Wie schon gesagt, hat der Bundesfinanzhof in seiner Entscheidung vom 16.9.2020 entschieden, dass beim rechtsgeschäftlichen Erwerb von Teileigentum der vereinbarte Kaufpreis als Bemessungsgrundlage der Grunderwerbsteuer nicht um die anteilige Instandhaltungsrückstellung zu mindern ist. Dieses Urteil ändert allerdings nicht die Behandlung der erworbenen anteiligen Erhaltungsrücklage im ertragsteuerlichen Sinn. Der im Kaufpreis enthaltene Anteil für das in der Erhaltungsrücklage angesammelte Guthaben gehört nach wie vor nicht zu den Anschaffungskosten der Eigentumswohnung, da mit der Übertragung der Erhaltungsrücklage nur eine vom Grundstückseigentümer losgelöste Rechtsposition übertragen wird, die vergleichbar mit einer Geldforderung ist. Der Erwerber wird durch den Kauf der Eigentumswohnung Mitglied der Wohnungseigentumsgemeinschaft. Des Weiteren bestätigt der Beschluss des Bundesfinanzhofs vom 9.12.2008 unter dem Aktenzeichen IX B 124/08, dass sich durch die Änderung des Wohnungseigentumsgesetzes nichts an der ertragsteuerlichen Sicht ändert. Unerheblich ist, wie die Rechtsbeziehungen der Wohnungseigentümer zur Eigentümergemeinschaft zivilrechtlich einzustufen sind. Maßgebend für die Behandlung der erworbenen anteiligen Erhaltungsrücklage bleibt die wirtschaftliche Betrachtungsweise, so der Erlass der Oberfinanzdirektion.
Wird daher im Kaufvertrag nur ein einheitlicher Kaufpreis ausgewiesen, ist dieser für ertragsteuerliche Zwecke entsprechend aufzuteilen. Beim Erwerber ist sodann der um die erworbene anteilige Erhaltungsrücklage für die Eigentumswohnung gekürzte Kaufpreis in die Bemessungsgrundlage für die Absetzung für Abnutzung einzubeziehen.

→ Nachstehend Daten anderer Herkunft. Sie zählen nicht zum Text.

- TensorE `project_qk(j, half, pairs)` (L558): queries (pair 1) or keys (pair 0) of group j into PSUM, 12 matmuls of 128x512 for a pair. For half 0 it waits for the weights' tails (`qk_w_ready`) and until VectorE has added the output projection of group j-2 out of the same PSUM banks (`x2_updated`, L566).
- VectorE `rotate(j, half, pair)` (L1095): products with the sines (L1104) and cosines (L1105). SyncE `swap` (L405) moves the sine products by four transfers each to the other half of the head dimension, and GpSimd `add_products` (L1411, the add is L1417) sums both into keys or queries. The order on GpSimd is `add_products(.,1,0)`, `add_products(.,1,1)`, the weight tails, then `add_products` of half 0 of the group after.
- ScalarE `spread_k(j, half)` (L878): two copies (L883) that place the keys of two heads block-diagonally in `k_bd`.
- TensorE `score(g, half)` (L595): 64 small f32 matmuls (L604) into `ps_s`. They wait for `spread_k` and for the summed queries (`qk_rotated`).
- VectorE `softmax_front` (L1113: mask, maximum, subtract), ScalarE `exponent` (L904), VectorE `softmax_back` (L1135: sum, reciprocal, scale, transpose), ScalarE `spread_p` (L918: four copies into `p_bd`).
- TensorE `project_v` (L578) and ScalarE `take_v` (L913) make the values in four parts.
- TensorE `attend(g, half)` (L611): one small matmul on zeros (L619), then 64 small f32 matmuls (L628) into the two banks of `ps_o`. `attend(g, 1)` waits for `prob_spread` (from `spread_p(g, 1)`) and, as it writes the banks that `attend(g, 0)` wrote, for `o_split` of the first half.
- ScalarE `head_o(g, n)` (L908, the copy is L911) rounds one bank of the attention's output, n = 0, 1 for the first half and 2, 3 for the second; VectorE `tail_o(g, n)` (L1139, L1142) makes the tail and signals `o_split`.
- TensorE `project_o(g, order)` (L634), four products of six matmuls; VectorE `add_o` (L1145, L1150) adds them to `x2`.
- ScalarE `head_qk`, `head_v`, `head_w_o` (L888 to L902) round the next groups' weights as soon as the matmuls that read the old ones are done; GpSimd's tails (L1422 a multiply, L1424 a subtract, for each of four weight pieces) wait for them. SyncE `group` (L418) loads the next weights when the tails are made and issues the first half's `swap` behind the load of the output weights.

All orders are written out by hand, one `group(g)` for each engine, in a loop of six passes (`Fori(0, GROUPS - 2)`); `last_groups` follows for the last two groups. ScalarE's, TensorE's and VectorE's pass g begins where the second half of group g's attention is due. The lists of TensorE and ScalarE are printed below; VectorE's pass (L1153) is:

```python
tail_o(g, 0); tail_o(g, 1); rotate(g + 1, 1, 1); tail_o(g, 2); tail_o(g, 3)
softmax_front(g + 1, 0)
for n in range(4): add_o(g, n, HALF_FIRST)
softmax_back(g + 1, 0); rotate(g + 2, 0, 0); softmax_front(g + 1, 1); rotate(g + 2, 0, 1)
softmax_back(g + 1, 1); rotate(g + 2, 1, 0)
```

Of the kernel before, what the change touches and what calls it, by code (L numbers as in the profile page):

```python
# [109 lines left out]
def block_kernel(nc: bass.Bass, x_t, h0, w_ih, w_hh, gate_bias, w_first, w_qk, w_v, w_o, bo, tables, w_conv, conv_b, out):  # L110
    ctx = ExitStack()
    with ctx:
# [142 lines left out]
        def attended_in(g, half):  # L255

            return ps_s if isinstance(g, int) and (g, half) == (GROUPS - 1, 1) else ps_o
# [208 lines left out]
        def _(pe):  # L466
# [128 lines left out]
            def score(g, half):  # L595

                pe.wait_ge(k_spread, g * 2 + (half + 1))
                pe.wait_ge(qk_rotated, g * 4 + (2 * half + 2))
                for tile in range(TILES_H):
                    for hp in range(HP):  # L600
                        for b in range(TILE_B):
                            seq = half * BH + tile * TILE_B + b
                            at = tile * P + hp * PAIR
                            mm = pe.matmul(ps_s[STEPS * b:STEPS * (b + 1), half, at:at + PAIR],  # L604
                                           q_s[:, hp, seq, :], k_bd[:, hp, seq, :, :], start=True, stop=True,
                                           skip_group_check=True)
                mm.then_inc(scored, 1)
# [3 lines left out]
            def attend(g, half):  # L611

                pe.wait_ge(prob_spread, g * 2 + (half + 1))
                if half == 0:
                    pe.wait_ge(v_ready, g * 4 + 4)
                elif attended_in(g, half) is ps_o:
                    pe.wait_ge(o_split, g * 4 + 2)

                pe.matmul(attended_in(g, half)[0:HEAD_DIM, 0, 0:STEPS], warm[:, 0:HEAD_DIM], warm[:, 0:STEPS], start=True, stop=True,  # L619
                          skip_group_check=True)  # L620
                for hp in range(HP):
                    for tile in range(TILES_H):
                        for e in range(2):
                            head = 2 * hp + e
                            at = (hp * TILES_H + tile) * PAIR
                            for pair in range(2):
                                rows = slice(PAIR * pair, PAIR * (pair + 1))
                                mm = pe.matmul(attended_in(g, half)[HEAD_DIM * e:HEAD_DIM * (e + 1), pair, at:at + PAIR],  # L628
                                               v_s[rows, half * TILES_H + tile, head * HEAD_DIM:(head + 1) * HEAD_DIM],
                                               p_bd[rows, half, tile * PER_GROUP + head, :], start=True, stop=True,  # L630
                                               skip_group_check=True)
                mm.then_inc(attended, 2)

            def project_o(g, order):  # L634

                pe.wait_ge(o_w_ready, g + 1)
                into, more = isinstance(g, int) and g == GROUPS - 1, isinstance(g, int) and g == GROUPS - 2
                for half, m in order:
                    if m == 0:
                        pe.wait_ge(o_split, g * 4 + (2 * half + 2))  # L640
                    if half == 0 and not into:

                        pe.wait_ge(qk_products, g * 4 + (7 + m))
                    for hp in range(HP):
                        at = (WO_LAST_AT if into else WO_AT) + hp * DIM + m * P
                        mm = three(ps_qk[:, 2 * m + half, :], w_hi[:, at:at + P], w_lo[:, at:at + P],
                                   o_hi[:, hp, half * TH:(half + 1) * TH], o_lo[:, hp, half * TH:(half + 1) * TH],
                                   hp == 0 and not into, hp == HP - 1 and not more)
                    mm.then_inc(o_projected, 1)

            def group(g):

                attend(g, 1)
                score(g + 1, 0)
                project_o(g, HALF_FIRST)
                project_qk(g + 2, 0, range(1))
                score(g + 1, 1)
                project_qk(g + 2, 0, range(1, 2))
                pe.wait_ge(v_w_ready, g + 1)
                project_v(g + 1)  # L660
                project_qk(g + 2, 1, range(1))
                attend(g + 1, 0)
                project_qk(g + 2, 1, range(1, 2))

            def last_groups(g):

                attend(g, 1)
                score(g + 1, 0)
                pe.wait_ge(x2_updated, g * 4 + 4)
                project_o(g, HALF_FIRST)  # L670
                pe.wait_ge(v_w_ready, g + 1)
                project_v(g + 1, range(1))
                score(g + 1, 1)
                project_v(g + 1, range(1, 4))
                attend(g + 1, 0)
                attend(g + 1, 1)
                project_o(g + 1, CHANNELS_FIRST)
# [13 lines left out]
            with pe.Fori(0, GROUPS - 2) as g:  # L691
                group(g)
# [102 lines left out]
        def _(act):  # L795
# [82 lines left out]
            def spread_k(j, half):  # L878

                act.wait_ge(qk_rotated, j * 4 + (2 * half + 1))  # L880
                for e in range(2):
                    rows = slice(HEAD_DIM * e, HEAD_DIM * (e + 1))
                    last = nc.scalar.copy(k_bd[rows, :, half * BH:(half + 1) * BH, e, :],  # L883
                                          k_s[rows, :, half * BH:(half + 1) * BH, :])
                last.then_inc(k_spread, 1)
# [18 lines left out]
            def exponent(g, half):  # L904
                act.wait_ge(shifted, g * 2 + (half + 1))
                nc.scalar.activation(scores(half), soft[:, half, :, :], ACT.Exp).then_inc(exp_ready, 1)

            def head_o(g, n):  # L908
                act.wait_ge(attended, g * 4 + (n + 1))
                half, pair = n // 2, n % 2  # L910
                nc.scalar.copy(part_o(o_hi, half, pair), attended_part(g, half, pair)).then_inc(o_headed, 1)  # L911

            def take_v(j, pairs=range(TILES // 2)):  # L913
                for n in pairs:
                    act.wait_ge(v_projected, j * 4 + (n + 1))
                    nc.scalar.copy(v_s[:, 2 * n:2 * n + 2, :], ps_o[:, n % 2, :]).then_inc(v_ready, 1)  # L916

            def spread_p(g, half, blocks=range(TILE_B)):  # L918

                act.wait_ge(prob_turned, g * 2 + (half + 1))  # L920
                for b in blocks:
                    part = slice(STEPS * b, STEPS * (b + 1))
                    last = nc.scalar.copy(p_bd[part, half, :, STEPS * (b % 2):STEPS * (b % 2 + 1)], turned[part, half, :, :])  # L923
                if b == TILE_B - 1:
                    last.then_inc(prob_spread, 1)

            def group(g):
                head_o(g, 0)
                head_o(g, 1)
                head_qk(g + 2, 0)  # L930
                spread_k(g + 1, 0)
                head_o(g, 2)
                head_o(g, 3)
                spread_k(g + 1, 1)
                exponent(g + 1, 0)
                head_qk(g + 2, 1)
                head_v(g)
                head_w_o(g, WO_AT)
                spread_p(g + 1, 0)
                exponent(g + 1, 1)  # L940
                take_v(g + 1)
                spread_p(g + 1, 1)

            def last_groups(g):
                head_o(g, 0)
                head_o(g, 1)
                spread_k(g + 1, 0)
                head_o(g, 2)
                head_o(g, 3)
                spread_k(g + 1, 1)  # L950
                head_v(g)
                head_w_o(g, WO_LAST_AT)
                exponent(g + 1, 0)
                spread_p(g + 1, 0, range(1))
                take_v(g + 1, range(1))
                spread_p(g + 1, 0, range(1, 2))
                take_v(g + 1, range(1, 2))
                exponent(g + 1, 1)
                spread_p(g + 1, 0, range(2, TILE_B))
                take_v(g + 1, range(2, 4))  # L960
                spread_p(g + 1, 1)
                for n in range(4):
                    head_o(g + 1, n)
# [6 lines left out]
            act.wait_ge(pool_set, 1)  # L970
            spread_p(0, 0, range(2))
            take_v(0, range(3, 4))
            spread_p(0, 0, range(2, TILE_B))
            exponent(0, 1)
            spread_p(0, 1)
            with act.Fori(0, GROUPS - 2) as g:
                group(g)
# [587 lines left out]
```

Beim Veräußerer ist der auf den Erwerber übertragene Anteil an der Erhaltungsrücklage im Zeitpunkt der Veräußerung nicht als Werbungskosten in Abzug zu bringen, da er insoweit seine Rechtsposition entgeltlich auf den Erwerber übertragen hat. Denn der Veräußerer erhält die zugeführten und noch nicht verbrauchten Rücklagenbeträge über den Kaufpreis vom Erwerber zurück.